Why Founders Should Emulate Wozniak, Not Jobs
Having just read Isaacson’s biography of Jobs, I’ve come to realize just how many misconceptions there are about his life and who he was. In an era of Steve Jobs fan boys, I think it’s important founders understand the truth and not misguidedly emulate him.
More specifically, founders should think about something: Jobs was not a great founder. The early success of Apple was more dependent on the brilliant engineering of Steve Wozniak and the industry insight of Mike Markkula. What Jobs is known for today: product vision, design aesthetic, and Reality Distortion Field, were more harmful than helpful. Jobs’s most important contribution was just general hustling. Based on this, I challenge founders to consider what skills are truly important for them to develop.

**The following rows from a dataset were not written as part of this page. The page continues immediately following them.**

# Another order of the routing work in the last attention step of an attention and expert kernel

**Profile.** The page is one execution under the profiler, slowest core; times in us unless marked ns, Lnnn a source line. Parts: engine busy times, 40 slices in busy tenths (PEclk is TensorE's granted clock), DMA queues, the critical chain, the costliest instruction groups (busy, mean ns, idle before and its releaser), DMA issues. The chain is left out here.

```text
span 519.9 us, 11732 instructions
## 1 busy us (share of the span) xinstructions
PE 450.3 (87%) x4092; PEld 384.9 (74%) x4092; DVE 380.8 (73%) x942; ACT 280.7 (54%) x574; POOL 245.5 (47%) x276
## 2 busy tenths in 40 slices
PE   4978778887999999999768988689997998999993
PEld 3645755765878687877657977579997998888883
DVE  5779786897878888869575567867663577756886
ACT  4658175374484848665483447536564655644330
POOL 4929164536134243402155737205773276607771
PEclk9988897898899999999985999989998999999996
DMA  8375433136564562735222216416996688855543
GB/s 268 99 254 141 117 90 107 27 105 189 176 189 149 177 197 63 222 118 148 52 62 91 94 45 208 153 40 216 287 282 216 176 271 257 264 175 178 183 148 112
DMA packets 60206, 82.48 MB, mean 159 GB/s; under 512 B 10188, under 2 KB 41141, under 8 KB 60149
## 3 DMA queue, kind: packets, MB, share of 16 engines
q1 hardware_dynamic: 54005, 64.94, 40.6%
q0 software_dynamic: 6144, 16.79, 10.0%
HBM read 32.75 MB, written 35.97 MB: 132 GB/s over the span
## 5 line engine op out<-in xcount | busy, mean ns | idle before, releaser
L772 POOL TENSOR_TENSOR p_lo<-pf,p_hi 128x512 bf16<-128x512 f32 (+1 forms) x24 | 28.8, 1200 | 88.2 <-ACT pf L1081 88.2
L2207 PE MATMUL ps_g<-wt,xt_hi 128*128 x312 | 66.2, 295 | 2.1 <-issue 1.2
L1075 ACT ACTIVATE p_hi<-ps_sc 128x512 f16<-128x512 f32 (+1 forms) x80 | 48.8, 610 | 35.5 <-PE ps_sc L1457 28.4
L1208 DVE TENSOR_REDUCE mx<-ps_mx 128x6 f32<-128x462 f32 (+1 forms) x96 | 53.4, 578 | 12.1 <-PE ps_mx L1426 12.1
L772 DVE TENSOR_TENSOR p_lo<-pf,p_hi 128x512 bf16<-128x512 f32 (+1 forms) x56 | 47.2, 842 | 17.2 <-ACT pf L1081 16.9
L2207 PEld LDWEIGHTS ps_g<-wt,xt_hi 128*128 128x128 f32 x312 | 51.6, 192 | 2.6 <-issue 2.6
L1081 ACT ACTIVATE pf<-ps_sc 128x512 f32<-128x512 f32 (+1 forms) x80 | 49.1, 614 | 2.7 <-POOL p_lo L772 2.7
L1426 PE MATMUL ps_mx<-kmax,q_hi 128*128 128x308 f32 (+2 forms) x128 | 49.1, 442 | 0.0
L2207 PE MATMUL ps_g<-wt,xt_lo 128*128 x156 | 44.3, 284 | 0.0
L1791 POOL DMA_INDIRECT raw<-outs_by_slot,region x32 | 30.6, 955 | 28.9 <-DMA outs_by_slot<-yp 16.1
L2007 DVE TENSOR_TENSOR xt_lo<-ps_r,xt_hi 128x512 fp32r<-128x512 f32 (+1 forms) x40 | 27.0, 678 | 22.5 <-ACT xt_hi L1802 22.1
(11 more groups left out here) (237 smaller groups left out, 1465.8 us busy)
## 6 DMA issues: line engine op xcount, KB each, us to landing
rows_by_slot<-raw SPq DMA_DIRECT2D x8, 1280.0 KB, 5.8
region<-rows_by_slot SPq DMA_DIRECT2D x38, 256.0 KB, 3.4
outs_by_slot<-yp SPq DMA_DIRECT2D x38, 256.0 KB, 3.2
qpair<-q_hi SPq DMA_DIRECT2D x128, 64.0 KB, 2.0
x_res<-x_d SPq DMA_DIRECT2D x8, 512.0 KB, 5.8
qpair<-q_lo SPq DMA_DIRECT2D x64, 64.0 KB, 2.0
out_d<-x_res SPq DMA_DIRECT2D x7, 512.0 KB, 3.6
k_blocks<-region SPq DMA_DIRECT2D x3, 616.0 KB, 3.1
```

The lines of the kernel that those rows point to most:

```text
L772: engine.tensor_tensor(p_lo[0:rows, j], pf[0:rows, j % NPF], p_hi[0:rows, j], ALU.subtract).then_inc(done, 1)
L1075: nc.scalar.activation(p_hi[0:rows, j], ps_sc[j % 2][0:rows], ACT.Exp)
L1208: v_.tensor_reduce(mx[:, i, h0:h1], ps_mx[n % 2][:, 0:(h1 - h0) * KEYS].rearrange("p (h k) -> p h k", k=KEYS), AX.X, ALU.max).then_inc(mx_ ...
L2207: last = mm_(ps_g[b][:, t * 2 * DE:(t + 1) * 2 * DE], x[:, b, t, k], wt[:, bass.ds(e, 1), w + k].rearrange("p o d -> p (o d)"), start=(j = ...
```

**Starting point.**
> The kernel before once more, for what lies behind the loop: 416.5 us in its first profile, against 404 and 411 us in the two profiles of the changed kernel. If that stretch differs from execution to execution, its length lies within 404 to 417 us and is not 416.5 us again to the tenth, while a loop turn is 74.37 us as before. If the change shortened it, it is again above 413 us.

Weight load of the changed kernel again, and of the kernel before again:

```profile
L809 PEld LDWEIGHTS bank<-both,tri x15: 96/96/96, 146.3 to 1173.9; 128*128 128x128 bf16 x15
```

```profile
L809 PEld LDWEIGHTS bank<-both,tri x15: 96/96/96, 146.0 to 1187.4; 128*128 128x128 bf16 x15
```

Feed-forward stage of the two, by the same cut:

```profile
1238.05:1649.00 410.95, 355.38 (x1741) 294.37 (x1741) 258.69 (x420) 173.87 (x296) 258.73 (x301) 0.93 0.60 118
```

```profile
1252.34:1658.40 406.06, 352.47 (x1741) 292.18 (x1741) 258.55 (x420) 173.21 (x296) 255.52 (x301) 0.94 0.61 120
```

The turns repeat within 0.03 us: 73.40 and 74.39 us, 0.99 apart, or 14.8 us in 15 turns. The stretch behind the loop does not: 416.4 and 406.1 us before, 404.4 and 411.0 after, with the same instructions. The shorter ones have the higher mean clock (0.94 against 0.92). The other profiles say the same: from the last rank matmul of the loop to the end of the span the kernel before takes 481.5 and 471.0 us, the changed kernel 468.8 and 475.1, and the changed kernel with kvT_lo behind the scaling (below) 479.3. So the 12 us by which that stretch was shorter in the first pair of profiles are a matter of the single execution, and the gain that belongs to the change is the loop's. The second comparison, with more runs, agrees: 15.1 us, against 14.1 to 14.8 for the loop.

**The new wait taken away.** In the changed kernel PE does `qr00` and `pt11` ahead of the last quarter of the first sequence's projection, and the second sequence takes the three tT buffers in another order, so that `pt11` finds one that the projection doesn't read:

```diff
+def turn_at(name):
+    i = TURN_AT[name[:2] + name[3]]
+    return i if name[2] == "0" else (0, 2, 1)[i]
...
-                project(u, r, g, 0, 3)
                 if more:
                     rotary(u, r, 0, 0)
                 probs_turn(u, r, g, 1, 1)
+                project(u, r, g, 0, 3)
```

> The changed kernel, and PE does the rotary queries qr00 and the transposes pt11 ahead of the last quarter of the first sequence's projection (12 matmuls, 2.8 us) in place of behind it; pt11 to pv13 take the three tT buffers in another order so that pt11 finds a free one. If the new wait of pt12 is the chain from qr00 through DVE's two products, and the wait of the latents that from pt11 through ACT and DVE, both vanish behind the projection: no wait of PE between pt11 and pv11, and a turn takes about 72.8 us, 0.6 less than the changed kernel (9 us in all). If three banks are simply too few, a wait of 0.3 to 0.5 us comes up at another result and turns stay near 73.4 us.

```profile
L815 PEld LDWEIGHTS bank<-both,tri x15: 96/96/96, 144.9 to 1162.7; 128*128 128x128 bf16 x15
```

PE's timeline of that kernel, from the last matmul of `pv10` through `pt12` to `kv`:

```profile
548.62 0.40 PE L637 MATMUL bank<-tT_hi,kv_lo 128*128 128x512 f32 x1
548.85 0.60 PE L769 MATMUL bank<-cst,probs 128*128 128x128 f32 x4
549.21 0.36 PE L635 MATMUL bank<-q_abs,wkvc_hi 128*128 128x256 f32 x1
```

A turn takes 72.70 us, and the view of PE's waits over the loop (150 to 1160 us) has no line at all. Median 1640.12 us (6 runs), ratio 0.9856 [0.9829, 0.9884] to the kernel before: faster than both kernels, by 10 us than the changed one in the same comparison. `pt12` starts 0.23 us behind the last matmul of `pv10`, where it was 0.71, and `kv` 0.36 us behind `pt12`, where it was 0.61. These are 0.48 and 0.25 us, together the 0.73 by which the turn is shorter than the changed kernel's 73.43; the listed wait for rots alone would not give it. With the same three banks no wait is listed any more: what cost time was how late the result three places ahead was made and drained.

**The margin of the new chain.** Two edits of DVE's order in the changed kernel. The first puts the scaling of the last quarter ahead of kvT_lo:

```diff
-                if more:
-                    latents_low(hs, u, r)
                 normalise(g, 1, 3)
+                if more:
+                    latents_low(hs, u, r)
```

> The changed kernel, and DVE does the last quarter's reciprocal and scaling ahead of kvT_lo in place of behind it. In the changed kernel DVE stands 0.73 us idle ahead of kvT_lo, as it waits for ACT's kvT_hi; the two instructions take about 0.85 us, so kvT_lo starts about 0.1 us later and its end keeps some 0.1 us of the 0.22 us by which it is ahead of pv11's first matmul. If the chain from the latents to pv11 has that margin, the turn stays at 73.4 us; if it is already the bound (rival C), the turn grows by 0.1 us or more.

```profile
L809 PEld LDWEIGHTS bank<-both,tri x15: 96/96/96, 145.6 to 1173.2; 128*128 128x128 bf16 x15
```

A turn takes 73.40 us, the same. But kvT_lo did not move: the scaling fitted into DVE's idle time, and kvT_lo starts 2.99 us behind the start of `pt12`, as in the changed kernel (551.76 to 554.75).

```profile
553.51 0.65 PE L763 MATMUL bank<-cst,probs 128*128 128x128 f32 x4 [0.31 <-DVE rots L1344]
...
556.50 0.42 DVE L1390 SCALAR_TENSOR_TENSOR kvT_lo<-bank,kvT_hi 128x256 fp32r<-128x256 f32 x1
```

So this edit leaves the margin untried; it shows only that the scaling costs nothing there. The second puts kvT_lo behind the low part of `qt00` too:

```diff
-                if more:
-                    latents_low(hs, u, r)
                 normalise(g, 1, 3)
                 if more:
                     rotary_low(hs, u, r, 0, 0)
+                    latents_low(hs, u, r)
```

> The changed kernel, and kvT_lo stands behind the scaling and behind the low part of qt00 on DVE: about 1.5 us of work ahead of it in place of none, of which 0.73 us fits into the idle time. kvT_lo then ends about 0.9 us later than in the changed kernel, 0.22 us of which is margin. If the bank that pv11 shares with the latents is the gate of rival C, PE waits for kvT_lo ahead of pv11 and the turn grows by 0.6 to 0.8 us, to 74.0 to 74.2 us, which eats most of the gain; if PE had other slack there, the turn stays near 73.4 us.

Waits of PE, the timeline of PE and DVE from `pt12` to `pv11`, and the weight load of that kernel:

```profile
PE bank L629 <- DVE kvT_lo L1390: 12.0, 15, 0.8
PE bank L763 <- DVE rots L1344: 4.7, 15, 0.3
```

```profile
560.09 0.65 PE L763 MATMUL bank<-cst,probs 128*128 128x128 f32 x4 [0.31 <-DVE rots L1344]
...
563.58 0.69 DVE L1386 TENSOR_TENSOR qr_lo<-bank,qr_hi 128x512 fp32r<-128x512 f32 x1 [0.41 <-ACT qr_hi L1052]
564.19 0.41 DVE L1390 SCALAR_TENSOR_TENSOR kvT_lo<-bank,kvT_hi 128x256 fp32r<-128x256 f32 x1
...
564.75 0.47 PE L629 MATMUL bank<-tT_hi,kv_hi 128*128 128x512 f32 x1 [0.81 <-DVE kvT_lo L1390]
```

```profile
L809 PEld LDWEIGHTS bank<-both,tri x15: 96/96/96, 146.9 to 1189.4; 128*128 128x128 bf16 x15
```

Steve Jobs played a minor role in Apple’s early success with the Apple II
The Apple I & II were built by Steve Wozniak. Wozniak was definitively one of the best computer engineers of his time. At the first personal computer trade show in Atlantic City, Jobs walked around taking a close look at all the competitors. Afterwards he concluded, Wozniak really was the best engineer in the room.
The Apple II was marketed and pushed beyond the hobbyist users by Mike Markkula, Apple’s chairman and first investor. Mike was previously a senior marketing executive at Intel where he learned the industry and met everyone in it.
Mike Scott was the CEO of Apple from 1977, when the Apple II launched, to 1981 when Apple went IPO. This is the most difficult stage of running any company, and Scott built the team and navigated the market like a seasoned pro. But who hired Scott? Markkula did.
When Steve Jobs created the breakthrough Macintosh he had immense resources & clout
Many brilliant engineers wanted to work at Apple because they idolized Wozniak, not Jobs because he wasn’t an engineer. But Wozniak had no desire to run any part of the company, he just wanted to be a mid-level engineer (he initially wanted to give plans for the Apple I away for free). Markkula also had no desire to run the company either, he was content with all the money he had made after the IPO.
Steve who was mainly given no authority up until this point, was obsessed with (proving) himself and was able to get an opportunity to lead the Macintosh team. At this time Apple had already gone IPO and Jobs was a multi-millionaire with net worth > $200M in 1981. He was famous, successful, young, & rich. He grabbed the best engineers from around the company and put them on the Macintosh team.
The Macintosh underperformed against the Apple II, essentially was a flop
Despite its breakthrough technology, the Macintosh was too slow and overpriced. It sold like crazy the first year, mainly due to the runaway success of the “1984” Super Bowl ad. But sales dropped dramatically in the second year after people actually tried the product. The Macintosh only accounted for 10% of Apple Computer’s revenue, whereas the Apple II at this time accounted for 70%.
NeXT Computers released a series of product flops
After Jobs was kicked out of Apple Computer by the board, he founded NeXT Computers. With financing from billionaire Ross Perot, Jobs poached some of Apple’s employees and released the NeXT Computer and the NeXTstation. Both products had limited adoption and Jobs spent excessively on a $100,000 logo, $650,000 computer case molds (because Jobs wanted the case to be a perfect cube), and $10,000 leather chairs for his factory that was set to produce 10,000 units a month (they ended up only selling 400 / month). In 1993 NeXT laid off 300 out of 540 employees and left the hardware business altogether to focus on software.
Jobs’s later success (as a CEO) is due to his failures
Jobs should be remembered as one of the best CEOs ever to live, but not as a great founder. He went through many failures and his vision was wrong over and over again before he started producing successful products. Founders today will not have the opportunity to learn the lessons Jobs did because they don’t have the resources and clout that Jobs had. Founders will have to do a lot with almost no resources, not spend millions of dollars trying different things before something works.
So then look at the skills that were most valuable in Apple’s early success: Wozniak’s engineering ability and Markkula’s industry knowledge. These are the true ingredients to success for today’s founders.